18th-century French geophysicist, astronomer, and chronobiologist

Jean-Jacques d'Ortous de Mairan (26 November 1678 – 20 February 1771) was a French natural philosopher (physicist), born in the town of Béziers on 26 November 1678. De Mairan lost his father, François d'Ortous, at age four and his mother twelve years later at age sixteen. Over the course of his life, de Mairan was elected into numerous scientific societies and made key discoveries in a variety of fields, including ancient texts and astronomy. His observations and experiments also inspired the beginning of what is now known as the study of biological circadian rhythms. At the age of 92, de Mairan died of pneumonia in Paris on 20 February 1771.

==Biography ==
De Mairan attended college in Toulouse from 1694-1697 with a focus on ancient Greek. In 1698, he went to Paris to study mathematics and physics under the teachings of Nicolas Malebranche. In 1702, he returned home to Béziers and began his lifelong study of several fields, most notably astronomy and plant rhythms. Furthermore, during his time in Béziers, he ate almost every day with the Bishop, Louis-Charles des Alrics du Rousset. In 1723, de Mairan, who had become a member of the Académie Royale des Sciences, co-founded the Académie de Béziers under the protection of Cardinal de Fleury, acting prime minister of Louis XV (and himself a protégé of a former Bishop of Béziers, Pierre de Bonsi).
Eventually, de Mairan received official lodging in the Louvre where he remained pensionnaire until 1743 and served as secretary from 1741 to 1743. In 1746, he was reinstated as pensionnaire géomètre, or full-time boarding surveyor. It is reported that the Prince of Conti and other great lords heaped extravagant gifts upon him. He was also secretary to the Duke of Orléans.

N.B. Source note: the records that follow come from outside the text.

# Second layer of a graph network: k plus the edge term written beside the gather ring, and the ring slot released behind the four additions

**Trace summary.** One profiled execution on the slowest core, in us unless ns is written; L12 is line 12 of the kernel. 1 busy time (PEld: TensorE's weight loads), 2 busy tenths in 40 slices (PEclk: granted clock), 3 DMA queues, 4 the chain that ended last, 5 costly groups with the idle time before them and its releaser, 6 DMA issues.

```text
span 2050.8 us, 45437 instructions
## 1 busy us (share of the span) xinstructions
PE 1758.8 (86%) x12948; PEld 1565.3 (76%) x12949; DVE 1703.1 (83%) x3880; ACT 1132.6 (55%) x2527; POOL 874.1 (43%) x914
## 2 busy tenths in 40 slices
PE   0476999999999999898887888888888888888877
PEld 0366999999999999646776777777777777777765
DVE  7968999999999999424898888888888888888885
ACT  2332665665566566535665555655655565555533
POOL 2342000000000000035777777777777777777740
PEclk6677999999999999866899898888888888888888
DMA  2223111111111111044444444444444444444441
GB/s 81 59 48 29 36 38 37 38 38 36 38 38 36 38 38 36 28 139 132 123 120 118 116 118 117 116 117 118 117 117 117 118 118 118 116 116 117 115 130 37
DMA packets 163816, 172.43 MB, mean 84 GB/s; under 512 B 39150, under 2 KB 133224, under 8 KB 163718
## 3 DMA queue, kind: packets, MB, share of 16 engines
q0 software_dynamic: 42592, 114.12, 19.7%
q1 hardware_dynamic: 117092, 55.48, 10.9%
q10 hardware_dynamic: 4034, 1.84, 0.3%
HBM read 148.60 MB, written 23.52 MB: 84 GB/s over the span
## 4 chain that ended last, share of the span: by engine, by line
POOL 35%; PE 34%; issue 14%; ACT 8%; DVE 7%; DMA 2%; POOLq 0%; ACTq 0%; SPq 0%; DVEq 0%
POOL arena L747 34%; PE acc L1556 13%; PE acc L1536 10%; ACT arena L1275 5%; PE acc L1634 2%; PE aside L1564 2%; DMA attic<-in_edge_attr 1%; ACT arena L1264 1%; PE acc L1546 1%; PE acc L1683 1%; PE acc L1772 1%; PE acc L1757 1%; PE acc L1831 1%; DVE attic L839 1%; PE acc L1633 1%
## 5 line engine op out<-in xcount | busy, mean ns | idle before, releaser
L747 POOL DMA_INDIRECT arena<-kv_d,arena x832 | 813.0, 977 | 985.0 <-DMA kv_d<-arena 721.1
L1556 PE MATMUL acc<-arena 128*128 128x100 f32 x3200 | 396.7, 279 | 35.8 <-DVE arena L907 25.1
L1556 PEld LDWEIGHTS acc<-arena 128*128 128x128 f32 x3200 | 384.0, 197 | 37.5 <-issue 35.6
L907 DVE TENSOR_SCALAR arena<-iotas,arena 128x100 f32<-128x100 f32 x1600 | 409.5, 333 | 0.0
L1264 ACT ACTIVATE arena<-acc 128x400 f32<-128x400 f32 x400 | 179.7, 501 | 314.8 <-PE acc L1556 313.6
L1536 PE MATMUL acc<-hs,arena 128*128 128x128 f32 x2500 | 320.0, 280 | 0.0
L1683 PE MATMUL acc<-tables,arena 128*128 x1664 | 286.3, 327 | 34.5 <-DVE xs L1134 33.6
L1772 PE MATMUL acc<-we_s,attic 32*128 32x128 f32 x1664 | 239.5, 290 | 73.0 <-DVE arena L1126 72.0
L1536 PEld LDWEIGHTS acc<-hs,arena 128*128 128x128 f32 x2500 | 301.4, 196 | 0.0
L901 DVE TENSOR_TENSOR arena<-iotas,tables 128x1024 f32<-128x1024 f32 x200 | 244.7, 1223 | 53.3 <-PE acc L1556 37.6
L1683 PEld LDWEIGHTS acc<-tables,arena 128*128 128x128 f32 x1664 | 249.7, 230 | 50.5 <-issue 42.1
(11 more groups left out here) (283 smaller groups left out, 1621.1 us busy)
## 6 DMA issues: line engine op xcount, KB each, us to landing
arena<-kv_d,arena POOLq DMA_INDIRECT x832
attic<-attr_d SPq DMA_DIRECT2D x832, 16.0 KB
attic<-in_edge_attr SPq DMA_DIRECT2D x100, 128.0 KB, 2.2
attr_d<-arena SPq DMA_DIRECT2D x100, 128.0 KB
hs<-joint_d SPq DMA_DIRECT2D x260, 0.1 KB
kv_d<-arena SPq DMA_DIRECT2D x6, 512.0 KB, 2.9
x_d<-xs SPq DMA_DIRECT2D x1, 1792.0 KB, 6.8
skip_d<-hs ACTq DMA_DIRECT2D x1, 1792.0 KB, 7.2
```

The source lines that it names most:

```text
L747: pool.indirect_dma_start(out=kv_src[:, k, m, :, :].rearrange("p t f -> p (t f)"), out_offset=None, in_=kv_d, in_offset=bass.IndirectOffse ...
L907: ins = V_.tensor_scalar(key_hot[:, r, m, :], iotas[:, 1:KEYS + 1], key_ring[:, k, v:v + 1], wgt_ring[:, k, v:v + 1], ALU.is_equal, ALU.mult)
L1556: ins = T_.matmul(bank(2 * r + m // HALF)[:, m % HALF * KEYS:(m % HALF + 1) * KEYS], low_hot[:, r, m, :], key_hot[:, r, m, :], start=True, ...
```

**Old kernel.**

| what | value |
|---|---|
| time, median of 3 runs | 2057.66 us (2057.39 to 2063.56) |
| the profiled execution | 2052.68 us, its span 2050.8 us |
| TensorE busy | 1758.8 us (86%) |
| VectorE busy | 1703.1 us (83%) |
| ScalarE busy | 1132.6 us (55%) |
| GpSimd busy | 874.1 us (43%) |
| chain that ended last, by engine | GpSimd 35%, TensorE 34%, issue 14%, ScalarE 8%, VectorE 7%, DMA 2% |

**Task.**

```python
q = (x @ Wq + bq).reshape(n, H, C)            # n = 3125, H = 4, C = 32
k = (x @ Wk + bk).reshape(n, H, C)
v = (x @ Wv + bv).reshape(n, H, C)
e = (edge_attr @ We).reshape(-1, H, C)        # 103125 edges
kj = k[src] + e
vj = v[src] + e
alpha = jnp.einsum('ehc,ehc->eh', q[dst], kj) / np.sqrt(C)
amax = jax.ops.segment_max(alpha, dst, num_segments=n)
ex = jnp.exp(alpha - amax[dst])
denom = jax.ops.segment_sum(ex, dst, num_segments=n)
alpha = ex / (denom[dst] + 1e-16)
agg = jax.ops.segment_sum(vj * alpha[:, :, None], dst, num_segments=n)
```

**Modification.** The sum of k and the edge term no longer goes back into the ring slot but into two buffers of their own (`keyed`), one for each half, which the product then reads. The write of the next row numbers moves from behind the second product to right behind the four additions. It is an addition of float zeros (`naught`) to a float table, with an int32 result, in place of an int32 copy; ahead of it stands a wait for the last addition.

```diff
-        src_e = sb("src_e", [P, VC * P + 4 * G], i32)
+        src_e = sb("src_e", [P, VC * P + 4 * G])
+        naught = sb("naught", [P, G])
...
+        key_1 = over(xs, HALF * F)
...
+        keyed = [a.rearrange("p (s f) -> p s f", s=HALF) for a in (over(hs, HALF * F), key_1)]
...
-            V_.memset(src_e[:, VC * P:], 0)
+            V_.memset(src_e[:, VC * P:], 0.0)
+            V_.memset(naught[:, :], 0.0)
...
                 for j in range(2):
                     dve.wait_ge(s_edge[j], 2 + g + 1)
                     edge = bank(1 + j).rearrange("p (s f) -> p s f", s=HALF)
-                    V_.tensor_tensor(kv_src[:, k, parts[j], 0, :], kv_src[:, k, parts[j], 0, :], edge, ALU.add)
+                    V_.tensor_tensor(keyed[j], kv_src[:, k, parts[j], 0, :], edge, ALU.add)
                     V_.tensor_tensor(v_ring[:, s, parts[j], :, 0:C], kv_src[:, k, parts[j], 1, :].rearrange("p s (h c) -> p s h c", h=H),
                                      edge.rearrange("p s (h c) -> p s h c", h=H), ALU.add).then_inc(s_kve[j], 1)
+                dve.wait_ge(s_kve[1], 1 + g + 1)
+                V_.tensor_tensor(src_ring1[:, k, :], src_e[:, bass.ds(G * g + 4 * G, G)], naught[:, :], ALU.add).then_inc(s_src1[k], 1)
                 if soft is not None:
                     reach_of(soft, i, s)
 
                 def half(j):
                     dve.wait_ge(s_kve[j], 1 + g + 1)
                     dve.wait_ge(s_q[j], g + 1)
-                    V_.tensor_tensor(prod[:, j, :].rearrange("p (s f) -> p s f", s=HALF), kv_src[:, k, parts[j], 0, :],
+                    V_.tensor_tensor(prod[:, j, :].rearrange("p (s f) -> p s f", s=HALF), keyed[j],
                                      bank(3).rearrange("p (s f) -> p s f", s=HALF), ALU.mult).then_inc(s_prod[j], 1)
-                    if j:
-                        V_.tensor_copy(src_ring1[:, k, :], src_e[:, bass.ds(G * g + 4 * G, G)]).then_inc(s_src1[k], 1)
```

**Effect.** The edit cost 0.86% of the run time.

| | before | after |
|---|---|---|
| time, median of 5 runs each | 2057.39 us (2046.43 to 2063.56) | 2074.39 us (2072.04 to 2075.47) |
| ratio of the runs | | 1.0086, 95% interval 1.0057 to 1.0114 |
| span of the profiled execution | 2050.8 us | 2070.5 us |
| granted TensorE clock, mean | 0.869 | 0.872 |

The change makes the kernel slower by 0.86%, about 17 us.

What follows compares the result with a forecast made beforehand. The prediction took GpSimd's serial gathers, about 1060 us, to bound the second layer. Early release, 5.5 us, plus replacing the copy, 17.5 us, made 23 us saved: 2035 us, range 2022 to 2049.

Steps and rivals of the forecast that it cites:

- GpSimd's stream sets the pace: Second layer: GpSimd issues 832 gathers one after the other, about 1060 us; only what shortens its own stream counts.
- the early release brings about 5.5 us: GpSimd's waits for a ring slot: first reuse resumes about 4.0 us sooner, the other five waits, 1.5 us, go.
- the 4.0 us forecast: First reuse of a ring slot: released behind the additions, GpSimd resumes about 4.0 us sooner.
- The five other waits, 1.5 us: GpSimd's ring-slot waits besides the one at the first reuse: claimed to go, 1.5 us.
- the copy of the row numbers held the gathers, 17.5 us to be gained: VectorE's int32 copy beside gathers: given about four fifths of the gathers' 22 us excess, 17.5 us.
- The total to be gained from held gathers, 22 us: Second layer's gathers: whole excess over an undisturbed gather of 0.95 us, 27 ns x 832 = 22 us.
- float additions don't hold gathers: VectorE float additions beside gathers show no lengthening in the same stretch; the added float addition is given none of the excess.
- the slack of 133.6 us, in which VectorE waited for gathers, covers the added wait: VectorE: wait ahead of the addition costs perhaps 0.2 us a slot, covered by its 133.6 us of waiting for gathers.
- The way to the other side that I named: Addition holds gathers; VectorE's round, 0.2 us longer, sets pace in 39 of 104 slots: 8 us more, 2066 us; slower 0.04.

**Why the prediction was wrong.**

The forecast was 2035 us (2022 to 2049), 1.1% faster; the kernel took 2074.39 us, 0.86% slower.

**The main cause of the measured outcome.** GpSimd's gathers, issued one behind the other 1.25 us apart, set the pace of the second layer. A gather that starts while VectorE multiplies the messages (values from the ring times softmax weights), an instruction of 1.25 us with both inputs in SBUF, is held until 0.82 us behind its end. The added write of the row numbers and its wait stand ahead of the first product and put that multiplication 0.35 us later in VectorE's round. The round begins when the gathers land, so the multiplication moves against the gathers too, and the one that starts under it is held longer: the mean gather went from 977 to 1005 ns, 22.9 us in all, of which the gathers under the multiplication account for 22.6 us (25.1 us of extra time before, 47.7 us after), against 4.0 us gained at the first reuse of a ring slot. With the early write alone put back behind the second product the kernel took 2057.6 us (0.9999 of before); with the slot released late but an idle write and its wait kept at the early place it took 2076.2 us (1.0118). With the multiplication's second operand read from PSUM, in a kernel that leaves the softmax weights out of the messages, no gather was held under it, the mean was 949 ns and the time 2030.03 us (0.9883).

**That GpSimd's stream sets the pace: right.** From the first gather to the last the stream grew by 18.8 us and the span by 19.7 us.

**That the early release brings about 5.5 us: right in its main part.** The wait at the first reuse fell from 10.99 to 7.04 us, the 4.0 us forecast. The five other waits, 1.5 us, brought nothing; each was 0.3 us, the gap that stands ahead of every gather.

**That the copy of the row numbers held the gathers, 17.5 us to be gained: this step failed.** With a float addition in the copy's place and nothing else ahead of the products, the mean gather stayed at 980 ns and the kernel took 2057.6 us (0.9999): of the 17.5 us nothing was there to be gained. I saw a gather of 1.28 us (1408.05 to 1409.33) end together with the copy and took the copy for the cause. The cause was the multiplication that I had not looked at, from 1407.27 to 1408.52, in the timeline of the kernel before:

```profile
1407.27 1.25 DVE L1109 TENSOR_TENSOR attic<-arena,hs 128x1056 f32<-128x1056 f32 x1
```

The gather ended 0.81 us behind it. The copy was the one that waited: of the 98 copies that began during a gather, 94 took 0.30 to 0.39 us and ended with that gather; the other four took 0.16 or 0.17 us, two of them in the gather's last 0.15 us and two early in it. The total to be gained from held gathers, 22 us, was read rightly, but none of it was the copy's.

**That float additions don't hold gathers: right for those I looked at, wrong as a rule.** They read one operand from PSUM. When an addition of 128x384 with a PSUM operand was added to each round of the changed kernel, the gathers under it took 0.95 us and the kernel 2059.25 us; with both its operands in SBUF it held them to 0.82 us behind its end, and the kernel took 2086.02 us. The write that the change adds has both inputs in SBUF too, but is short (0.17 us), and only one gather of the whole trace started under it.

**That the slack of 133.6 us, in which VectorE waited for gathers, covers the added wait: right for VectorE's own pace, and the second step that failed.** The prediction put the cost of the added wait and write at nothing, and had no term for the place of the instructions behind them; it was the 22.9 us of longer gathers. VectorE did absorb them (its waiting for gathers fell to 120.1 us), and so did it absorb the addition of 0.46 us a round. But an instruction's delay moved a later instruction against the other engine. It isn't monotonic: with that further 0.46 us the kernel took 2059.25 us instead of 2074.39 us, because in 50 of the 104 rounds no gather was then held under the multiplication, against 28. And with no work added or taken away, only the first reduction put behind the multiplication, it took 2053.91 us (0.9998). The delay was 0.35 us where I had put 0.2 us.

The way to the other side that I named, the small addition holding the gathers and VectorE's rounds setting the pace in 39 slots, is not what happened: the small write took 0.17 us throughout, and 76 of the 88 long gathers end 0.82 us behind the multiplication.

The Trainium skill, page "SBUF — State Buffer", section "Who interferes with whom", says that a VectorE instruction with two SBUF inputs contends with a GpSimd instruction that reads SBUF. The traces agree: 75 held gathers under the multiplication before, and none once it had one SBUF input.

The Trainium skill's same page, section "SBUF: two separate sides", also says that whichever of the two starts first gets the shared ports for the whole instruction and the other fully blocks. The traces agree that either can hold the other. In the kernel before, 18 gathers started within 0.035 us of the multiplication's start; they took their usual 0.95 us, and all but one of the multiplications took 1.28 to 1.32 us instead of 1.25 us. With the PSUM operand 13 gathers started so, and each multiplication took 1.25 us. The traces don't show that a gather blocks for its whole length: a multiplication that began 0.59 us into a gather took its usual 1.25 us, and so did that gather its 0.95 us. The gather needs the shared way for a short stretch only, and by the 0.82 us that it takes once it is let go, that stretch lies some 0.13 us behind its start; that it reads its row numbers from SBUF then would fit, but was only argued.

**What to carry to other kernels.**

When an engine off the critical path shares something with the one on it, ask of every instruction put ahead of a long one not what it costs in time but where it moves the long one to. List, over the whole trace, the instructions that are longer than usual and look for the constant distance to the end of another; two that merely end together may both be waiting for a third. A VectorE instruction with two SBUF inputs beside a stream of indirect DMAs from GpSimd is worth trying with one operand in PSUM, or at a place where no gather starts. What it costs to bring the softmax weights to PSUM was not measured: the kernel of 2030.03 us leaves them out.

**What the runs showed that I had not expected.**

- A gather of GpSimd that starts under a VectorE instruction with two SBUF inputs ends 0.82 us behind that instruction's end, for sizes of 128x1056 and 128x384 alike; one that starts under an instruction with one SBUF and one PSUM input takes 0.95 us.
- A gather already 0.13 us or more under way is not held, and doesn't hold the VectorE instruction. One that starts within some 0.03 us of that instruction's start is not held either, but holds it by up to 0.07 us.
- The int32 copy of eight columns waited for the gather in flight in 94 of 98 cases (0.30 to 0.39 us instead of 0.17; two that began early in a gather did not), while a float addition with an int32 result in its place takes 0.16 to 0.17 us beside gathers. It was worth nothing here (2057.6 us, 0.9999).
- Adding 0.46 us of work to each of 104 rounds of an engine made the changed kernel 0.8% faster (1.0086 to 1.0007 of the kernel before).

===Observations and notable experiments===
- In 1719, De Mairan discussed the varying obliquity of light that causes cold in winter and heat in summer. He postulated that the Sun's heating effect was related to the square of the sine of its elevation. He neglected the effects of the atmosphere, admitting that he did not know how much the sun's heat would be absorbed by it. Two and a half years later, he presented a paper to the Academie Royale des Sciences in Paris: "Problem: the ratio of two degrees or quantities of sunlight seen through the atmosphere at two different known angular elevations being given, to find what part of the absolute light of the Sun is intercepted by the atmosphere at any desired elevation." In this paper, de Mairan made a hypothesis based on mere observations, supposing that the ratio had been measured, even though it had not. The significance of de Mairan's work, although incorrect, led his protégé, Pierre Bouguer, to invent the photometer.
- In 1729, de Mairan constructed an experiment showing the existence of a circadian rhythm in plants, presumably originating from an endogenous clock (See 'Experiment on circadian rhythms in plants' below).
- In 1731, he also observed a nebulosity around a star near the Orion Nebula. This was later designated M43 by Charles Messier.
- In 1731, he published "Traite Physique et Historique De l'Aurore Boreale" (a summary appeared in the Philosophical Transactions) in which he put up a novel hypothesis that the Northern Lights are caused by the Sun, as the interaction of the atmosphere with the zodiacal light. At the time, the aurorae were thought to be 'flames' caused by sulfurous effluvia emanating from the Earth.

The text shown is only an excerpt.